Donner la vie, c’est indéniablement donner la mort. Vie et mort sont intimement liés pour chaque être parlant. L’expérience analytique nous le démontre chaque jour : l’un et l’autre viennent se cogner, s’embrouiller, se répondre dans un mouvement continu. La mort à l’horizon invite le passé à prendre place dans l’instant présent, en questionnant les origines.
La prédiction génétique change-t-elle ce rapport au temps ? François Ansermet revisite les trois temps logiques à la lumière de la prédiction génétique : celle-ci « implique un moment de conclure qui coïncide avec l’instant de voir, laissant en suspens le temps pour comprendre » [1]. La prédiction, par essence, écrase le temps de la surprise par l’effet « trop plein de savoir » [2] qui peut se révéler encombrant.
Or ce temps pour comprendre est nécessaire pour semer le doute dans ce qui semble déjà écrit de l’intime du sujet, sa trame fantasmatique, et en faire surgir une extériorité. C’est l’ouverture que procure la séance analytique d’orientation lacanienne : « un laps de temps […] qui permet de penser le phénomène de traversée » [3] et peut offrir au sujet un rapport différent avec son inconscient [4]. Grâce à l’interprétation et à la dimension de surprise qui lui est intrinsèque, une discontinuité s’introduit dans la lecture de ce déjà écrit, révélant cette dimension de malentendu qui accompagne chaque être parlant venant au monde.
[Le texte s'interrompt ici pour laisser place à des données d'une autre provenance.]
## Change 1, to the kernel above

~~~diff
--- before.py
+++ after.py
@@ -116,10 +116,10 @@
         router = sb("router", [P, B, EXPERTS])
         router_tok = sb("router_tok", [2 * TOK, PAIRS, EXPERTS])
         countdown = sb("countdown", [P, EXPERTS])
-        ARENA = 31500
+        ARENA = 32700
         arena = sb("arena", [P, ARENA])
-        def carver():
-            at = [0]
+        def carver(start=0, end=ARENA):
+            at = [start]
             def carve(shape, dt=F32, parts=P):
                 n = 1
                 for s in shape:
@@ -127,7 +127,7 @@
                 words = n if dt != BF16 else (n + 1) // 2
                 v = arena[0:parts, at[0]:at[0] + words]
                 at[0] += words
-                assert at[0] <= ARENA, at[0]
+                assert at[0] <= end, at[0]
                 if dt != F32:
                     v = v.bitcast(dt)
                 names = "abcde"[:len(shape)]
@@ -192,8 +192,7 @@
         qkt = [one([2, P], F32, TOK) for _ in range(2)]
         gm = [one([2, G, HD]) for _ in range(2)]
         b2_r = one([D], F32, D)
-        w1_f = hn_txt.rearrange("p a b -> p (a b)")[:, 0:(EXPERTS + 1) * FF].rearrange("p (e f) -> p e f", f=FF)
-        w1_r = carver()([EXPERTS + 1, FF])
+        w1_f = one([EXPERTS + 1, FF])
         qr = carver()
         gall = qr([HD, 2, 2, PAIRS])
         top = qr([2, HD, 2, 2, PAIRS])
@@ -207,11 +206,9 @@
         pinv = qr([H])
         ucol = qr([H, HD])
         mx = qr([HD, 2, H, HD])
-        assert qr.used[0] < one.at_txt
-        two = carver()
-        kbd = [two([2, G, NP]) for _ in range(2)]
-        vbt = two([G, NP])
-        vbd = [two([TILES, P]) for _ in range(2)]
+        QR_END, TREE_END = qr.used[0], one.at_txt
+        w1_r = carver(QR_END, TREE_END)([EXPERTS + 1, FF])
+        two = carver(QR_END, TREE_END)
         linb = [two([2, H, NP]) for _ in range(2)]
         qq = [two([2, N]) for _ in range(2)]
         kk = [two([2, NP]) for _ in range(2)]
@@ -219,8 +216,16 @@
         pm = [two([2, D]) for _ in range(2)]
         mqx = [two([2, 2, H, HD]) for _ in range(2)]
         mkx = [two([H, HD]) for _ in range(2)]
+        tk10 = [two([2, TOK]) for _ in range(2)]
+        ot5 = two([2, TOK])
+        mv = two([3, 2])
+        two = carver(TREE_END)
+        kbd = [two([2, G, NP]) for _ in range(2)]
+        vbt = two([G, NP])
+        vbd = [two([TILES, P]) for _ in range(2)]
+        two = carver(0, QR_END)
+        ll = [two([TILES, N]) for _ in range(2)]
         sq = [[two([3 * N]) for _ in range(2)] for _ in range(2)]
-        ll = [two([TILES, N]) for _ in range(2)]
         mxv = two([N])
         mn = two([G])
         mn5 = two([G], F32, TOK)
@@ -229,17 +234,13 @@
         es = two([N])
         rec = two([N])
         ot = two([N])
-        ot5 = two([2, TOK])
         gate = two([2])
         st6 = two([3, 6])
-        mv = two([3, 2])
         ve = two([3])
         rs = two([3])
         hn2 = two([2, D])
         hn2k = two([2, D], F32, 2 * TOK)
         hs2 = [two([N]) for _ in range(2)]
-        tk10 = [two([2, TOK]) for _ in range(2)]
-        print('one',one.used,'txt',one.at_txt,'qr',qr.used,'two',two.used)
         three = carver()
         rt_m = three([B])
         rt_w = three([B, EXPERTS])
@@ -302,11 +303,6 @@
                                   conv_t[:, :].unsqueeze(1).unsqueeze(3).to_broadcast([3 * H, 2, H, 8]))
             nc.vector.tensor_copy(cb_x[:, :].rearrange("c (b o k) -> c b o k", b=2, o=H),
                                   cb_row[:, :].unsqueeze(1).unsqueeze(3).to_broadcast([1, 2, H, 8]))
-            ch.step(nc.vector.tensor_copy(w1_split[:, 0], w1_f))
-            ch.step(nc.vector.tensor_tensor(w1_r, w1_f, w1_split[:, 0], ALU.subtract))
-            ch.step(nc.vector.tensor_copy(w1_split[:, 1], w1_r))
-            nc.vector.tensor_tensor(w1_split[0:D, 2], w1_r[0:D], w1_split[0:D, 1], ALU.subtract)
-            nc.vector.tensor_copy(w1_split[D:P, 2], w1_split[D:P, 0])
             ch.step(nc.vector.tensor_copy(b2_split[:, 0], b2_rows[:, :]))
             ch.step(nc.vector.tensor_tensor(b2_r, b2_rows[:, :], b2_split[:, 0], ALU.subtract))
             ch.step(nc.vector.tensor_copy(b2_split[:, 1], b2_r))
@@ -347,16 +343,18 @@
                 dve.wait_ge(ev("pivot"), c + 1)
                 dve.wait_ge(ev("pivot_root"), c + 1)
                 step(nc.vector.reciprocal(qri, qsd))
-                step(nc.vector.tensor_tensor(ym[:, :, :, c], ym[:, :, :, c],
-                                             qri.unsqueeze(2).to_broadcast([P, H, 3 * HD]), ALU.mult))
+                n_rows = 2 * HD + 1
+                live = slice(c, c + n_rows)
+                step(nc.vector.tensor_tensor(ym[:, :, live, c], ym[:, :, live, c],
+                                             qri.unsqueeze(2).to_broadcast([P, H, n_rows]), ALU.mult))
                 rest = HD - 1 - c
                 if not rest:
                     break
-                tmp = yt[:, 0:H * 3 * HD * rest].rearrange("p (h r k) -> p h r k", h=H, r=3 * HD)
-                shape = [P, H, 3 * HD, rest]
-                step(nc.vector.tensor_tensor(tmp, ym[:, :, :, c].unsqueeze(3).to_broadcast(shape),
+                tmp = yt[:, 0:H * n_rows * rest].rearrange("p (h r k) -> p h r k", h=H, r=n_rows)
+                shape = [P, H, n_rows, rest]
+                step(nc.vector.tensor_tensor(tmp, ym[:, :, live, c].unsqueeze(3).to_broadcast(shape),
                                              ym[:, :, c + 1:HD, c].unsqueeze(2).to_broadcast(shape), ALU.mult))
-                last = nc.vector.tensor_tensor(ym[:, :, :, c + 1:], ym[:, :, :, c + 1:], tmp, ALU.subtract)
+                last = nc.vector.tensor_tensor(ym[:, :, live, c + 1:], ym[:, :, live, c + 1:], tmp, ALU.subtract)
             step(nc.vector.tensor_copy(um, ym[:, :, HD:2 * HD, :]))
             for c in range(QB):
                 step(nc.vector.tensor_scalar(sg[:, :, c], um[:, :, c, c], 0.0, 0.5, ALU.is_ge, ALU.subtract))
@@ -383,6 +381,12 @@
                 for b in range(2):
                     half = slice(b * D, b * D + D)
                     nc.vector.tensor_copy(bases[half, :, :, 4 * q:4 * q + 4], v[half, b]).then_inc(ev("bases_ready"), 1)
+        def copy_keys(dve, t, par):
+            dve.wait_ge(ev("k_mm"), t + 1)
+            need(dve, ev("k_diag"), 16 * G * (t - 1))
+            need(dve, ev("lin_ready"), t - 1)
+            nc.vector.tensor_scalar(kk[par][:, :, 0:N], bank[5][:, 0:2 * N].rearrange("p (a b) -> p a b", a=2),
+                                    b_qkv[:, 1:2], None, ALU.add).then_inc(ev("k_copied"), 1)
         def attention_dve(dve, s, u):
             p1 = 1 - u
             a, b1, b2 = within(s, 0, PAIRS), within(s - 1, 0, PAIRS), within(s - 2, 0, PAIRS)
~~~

Philippe Hellebois et Manuel Fernandez Blanco nous introduisent à cette question du temps dans la filiation.
Bibliographie
Freud S., « Fragment d’une analyse d’hystérie (Dora) » (1905), Cinq psychanalyses, Paris, PUF, 1970. p. 76-77
Photographie : ©Gaëlle Poblome
[1] Ansermet F., Prédire l’enfant, Paris, PUF, 2019, p. 25.
[2] Ibid., p. 26.
[3] Miller J.-A., « Introduction à l’érotique du temps », La Cause freudienne, n°56, mars 2004, p. 76.
[4] Ibid.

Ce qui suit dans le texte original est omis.